Wall Street Week, and
similar shows, begin with the assumption that "insiders" can
explain and predict market behavior. Further, it assumes
that these insiders would generously share their knowledge
with a hundred million of their closest friends.
We know that everybody is
entitled to his own prediction. Mine, yours, and your dog's
all have an equal chance of coming true. But I am going to
tell you a little secret. If I absolutely knew what the
market was going to do next week, next month, or next year,
I wouldn't share it with you. Instead, I would go out and
mortgage my house to buy options and then sail away. You
would never hear from me again. I wouldn't even finish this
book. I'd be history!
It's nuts to believe that
these guys have any idea what the market is going to do, and
even more crazy to think that they would share it if they
did. The show does give them a stage for shameless
self-promotion, and a big ego boost. An appearance on
Wall Street Week is the ultimate public relations coup
for a fund manager.
The popularity of the show
can certainly not be based on the accuracy of its
predictions, which have been a dismal failure. There is
really an undeniable entertainment value to schmoozing and
kibitzing with movers and shakers. This is the Wall Street
equivalent of Lifestyles of the Rich and Famous. The
real problem is that people take it seriously. If you think
that watching Wall Street Week is a shortcut to
forming an investment philosophy or modeling an efficient
portfolio, you are unlikely to be tempted to delve into a
tedious and challenging study of finance.

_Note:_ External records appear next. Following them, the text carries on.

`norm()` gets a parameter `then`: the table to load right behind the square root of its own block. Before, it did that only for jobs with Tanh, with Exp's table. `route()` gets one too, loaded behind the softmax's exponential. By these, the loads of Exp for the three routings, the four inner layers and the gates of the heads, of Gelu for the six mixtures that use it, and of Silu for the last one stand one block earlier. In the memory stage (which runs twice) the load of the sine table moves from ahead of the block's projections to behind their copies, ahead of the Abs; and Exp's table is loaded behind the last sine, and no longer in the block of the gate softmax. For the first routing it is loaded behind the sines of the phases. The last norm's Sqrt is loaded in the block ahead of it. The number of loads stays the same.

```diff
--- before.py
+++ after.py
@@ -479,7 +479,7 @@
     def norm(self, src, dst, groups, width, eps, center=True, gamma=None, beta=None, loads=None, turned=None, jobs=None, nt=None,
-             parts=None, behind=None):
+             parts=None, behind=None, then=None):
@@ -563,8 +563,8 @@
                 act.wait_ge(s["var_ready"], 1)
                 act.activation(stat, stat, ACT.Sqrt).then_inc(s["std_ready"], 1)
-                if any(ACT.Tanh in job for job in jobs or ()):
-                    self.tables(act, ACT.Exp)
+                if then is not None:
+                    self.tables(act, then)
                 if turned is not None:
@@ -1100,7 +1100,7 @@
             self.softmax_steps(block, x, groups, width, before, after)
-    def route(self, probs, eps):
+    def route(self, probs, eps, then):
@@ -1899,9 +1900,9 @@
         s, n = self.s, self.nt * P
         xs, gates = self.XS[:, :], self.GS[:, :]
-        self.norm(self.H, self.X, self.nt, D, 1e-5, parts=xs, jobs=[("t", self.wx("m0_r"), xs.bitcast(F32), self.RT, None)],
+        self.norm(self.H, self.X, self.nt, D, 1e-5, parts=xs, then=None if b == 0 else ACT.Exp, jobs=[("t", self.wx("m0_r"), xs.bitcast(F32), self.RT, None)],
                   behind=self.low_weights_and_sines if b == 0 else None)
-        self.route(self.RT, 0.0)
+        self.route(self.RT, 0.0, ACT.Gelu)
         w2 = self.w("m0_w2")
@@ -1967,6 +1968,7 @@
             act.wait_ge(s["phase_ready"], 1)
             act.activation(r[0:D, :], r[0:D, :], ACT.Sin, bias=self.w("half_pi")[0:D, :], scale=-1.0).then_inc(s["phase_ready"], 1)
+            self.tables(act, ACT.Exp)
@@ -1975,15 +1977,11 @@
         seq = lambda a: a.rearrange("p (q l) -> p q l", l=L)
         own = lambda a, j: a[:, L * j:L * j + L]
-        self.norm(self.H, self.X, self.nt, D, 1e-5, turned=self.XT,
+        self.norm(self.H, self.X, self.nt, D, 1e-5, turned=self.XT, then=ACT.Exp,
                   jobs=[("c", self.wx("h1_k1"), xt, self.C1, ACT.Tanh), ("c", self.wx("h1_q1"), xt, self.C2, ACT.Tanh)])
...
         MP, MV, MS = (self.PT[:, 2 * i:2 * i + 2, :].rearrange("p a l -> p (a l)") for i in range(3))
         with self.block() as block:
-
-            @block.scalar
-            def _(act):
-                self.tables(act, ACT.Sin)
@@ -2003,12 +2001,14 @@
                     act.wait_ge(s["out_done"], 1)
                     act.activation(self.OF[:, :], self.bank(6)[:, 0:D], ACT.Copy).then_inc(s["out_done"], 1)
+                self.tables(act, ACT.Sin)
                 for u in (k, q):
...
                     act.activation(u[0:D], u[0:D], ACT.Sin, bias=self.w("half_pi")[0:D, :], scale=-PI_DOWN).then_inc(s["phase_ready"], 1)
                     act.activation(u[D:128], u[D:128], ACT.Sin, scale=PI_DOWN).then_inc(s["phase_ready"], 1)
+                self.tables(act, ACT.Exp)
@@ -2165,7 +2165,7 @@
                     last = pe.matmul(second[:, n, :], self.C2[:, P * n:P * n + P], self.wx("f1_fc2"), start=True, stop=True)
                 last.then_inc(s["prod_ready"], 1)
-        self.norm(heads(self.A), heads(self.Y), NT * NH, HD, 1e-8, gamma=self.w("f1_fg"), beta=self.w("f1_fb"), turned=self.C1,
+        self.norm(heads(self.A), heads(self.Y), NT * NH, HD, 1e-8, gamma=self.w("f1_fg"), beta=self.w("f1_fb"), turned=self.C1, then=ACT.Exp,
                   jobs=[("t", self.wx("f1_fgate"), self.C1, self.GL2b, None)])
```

The show dedicates itself to
the highly questionable (even suspect) proposition that
market timing and individual stock selection drive
investment performance. Today, almost nobody on Wall Street
with an IQ over room temperature really believes that, yet
this proposition is still shamelessly peddled to anybody who
is still buying.
In show business, of course,
there is never a reason to abandon a proven formula. As long
as ratings and market share stay up, you can count on next
week's show looking remarkably like last week's.
Notwithstanding its public funding and high-sounding
purpose, PBS is just as interested in ratings as any other
enterprise. Wall Street Week is a hit, so PBS isn't
likely to screw it up with a dull and boring discussion
about how markets work. Success in terms of ratings and
market share are not related to the value or validity of the
investment information and content.
So, Wall Street Week
studiously avoids any discussion of the last forty years of
academic research, pretends that markets are hopelessly
inefficient, bans discussion of Modern Portfolio Theory and
banishes heretics who promote buy and hold. Unfortunately,
the popularity and longevity of the show give the impression
that it must be doing something right. This success
continuously validates a brain-dead investment philosophy.

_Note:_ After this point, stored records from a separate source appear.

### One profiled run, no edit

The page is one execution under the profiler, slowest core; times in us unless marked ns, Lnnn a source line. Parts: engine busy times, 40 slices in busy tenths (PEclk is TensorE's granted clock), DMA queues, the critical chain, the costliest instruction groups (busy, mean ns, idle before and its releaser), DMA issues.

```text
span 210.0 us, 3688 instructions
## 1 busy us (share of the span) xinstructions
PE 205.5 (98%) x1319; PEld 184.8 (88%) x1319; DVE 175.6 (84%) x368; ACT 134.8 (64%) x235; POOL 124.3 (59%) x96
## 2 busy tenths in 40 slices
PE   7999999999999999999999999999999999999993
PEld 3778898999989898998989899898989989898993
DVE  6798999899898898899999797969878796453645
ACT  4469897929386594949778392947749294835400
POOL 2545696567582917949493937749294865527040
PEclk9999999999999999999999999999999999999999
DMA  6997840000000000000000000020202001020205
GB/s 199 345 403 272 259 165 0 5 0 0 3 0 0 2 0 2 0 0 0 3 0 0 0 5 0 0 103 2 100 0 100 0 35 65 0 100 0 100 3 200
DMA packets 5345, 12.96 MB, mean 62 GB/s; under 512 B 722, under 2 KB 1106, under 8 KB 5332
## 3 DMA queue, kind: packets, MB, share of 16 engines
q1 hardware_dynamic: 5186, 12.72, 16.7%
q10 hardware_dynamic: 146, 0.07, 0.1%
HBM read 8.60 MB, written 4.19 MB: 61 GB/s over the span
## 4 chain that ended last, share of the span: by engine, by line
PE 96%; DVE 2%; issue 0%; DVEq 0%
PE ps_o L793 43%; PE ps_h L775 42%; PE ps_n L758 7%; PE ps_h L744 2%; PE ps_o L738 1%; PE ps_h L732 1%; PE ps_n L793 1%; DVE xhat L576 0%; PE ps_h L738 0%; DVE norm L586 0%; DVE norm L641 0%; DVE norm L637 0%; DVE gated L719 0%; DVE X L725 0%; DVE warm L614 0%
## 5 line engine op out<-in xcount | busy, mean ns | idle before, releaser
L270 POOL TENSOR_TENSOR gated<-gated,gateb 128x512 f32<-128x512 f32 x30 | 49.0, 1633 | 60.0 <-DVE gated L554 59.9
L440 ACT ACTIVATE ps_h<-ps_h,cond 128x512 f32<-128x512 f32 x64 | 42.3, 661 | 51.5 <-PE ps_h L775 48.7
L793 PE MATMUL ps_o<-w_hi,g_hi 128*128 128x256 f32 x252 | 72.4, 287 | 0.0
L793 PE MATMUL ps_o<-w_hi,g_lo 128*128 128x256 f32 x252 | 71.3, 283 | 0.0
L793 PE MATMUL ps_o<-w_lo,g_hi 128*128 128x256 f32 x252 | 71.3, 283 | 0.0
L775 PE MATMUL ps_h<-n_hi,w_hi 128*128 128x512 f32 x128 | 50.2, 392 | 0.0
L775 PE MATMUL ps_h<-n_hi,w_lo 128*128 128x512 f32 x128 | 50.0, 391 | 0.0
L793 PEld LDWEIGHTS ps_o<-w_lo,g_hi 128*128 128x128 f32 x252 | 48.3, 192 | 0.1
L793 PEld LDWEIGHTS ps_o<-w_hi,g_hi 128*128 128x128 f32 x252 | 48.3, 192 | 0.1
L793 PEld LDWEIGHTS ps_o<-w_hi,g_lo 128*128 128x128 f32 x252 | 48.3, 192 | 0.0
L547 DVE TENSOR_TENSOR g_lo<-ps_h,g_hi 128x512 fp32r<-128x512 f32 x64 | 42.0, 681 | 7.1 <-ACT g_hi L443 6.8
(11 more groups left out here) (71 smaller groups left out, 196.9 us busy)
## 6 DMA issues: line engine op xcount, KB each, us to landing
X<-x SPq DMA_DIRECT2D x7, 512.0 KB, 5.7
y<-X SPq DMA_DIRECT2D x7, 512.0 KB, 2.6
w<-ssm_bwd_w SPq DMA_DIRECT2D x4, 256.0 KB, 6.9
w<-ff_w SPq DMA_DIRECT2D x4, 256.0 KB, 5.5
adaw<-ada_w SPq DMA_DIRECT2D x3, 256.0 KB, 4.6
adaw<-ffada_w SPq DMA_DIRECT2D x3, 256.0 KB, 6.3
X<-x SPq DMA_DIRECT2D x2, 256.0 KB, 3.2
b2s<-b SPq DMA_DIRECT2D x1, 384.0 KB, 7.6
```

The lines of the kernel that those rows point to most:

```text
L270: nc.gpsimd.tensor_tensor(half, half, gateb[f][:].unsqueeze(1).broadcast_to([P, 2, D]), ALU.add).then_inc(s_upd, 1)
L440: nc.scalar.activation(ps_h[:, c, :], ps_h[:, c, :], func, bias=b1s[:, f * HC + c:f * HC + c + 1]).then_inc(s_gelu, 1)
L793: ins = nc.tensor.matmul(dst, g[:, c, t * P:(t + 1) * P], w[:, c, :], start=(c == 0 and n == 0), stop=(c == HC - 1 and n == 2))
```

The net result is a Public Broadcasting (dis)Service.
Financial
Pornography
If Wall Street Week were
an isolated phenomena, no one need be concerned. America is,
after all, notoriously tolerant of crackpots. But an
examination of the rest of the popular financial media turns
up little else of value, little intelligent life at all. In
fact, most of what the popular financial media puts out
could properly be called financial pornography! It's not
only bad for your wealth, it has no redeeming social value.
We must be clear about what
the media are up to. It would be a mistake to believe that
they are on a collective mission to educate the American
public. Rather, their mission is to sell papers, airtime, or
magazines. Any educational value that might result is just a
happy coincidence. Anyone who has ever watched television,
listened to talk radio, or browsed the newsstand at the
check-out counter might reasonably conclude that the media
have a very low opinion of the American intellect.

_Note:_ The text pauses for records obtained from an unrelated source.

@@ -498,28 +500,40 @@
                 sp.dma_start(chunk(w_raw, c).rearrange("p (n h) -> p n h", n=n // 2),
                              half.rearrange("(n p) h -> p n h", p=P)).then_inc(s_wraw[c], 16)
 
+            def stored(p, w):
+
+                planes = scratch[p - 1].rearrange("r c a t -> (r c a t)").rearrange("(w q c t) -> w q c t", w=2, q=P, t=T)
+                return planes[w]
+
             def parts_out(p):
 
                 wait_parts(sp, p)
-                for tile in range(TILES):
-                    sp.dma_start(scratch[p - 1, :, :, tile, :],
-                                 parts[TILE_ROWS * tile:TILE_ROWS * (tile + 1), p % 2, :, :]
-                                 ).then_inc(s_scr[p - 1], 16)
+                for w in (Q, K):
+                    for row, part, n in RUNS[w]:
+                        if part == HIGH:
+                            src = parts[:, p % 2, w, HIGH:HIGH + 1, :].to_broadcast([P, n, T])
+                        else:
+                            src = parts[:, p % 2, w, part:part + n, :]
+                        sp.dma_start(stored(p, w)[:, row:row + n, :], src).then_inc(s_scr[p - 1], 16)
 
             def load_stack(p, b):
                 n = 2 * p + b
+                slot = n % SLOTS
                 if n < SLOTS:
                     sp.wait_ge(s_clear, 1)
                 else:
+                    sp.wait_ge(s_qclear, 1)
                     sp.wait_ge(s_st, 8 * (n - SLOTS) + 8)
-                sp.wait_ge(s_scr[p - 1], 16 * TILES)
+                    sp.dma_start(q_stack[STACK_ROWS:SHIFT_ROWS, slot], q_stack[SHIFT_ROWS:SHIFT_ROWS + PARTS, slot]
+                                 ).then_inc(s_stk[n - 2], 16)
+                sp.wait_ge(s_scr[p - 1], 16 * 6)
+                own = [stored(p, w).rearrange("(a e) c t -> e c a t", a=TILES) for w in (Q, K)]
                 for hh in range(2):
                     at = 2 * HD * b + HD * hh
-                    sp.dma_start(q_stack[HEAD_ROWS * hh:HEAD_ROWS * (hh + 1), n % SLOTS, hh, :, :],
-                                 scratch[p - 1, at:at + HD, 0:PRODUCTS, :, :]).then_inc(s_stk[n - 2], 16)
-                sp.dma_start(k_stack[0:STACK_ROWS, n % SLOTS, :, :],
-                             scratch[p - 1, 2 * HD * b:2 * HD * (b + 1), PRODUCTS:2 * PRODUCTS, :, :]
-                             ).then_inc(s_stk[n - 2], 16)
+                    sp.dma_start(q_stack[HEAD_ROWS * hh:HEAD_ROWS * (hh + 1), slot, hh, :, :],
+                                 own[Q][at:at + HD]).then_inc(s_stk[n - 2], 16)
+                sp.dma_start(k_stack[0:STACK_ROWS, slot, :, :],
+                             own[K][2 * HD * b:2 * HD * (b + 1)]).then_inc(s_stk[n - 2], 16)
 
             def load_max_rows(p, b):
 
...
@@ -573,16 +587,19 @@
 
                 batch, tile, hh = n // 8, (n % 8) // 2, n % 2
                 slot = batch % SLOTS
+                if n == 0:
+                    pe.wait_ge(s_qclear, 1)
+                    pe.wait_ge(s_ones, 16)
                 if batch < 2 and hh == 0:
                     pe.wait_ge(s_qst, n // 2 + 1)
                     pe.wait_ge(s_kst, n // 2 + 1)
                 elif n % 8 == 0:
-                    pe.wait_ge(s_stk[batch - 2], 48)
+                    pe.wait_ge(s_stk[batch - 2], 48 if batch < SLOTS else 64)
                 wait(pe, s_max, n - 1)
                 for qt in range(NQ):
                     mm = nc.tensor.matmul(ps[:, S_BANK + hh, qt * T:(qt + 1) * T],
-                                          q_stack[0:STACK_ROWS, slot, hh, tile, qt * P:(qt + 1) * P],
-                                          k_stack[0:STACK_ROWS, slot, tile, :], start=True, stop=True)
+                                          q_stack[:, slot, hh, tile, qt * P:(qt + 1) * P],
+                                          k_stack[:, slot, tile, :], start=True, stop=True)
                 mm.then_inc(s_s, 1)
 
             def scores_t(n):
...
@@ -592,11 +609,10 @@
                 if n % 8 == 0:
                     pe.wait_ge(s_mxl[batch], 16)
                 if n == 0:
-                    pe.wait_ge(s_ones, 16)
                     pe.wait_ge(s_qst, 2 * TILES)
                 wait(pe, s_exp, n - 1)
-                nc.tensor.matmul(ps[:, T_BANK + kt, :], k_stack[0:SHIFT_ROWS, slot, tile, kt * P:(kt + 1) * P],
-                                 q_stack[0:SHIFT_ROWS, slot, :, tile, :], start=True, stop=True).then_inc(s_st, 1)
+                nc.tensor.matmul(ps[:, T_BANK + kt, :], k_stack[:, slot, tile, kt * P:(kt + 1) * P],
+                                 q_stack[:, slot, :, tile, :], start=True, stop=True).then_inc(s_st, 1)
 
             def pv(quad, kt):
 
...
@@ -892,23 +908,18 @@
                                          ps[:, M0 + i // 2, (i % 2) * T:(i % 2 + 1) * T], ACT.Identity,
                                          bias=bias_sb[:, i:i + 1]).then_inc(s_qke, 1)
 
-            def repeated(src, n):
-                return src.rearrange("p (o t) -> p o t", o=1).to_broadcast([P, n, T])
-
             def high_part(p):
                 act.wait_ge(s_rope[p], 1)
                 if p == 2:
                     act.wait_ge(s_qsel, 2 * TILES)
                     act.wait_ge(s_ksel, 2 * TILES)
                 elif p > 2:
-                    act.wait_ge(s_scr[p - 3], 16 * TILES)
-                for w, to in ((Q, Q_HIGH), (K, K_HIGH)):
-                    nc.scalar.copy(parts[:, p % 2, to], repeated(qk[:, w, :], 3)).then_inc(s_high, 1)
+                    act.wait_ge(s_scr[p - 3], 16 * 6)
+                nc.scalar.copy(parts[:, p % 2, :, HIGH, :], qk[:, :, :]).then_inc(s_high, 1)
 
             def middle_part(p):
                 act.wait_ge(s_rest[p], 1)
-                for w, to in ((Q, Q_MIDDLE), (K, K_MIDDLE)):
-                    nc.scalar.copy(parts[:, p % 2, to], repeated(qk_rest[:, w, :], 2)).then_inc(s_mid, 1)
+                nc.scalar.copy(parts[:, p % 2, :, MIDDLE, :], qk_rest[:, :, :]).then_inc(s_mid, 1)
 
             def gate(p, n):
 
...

Their general credo is that
"No one ever went broke by underestimating the American
public." Contrary to popular belief, Lowest Common
Denominator is not a mathematical term, but a programming
director's working philosophy - give 'em what they want,
don't make them think, dumb it up as much as possible, and
stick to winning formulas.
The media have another
problem too: the relentless pressure to come up with new
stories every day, every week, or every month. When I finish
this book I can just stop writing, but such is not the case
at Money Magazine. Next week they have a whole new
magazine to fill. While there is a limited number of good
ideas to explore, there is an unlimited demand to fill air
time or column inches.
The media solve this problem
by carefully selecting the themes they wish to cover. For
instance, Modern Portfolio Theory (MPT) is considered too
complicated for the great unwashed American public to
follow. Not only is it sort of dull, it has a limited number
of things that can be said about it and it lacks a human
interest angle. All in all, it's not a subject likely to
sell a lot of airtime. Worse yet for radio or television, it
takes a little thought and can't be reduced to twenty-second
sound bites. It shouldn't surprise you that the airwaves
aren't full of stories about MPT.
On the other hand, because
there is a new market closing every business day, there is
an unlimited number of guys that would just love to go on
television or radio to give their slant on why the market
did what it did. These sources, often standing with the
trading floor or even a ticker tape in the background to add
color, spew catchy sound bites provided by their public
relations departments. It doesn't matter whether the source
is right or wrong, or even has a clue what's going on. It
fills time and gives the impression of juicy tidbits and
maybe even insider knowledge.
And not just any bland
comment will do. Imagine if you will a source who made the
following comment, "Who knows why the market went down
today? Markets do that every once in a while. It's really
not important to long-term investors. Investors should buy a
properly balanced diversified portfolio and forget about
it." How many times do you think that man will be invited
back? Where is the excitement? Where is the pizzazz?
Every business day the
government announces a few new economic numbers. Often these
are just revisions of previously announced numbers. Each
number, however, is treated gravely, as if the entire future
of capitalism depended on it. Each demands minute analysis
and generates the required sound bites by a highly-regarded
(by whom?) source. Since no report can be considered
complete without speculation, it would be unthinkable to
simply report the number without an "expert" who could also
provide the appropriate spin.
Hero worship is a favorite
media subject. Interviewing a "successful" mutual-fund
manager has all the ingredients the media loves: human
interest, insider tidbits, deep insights, and pithy quotes.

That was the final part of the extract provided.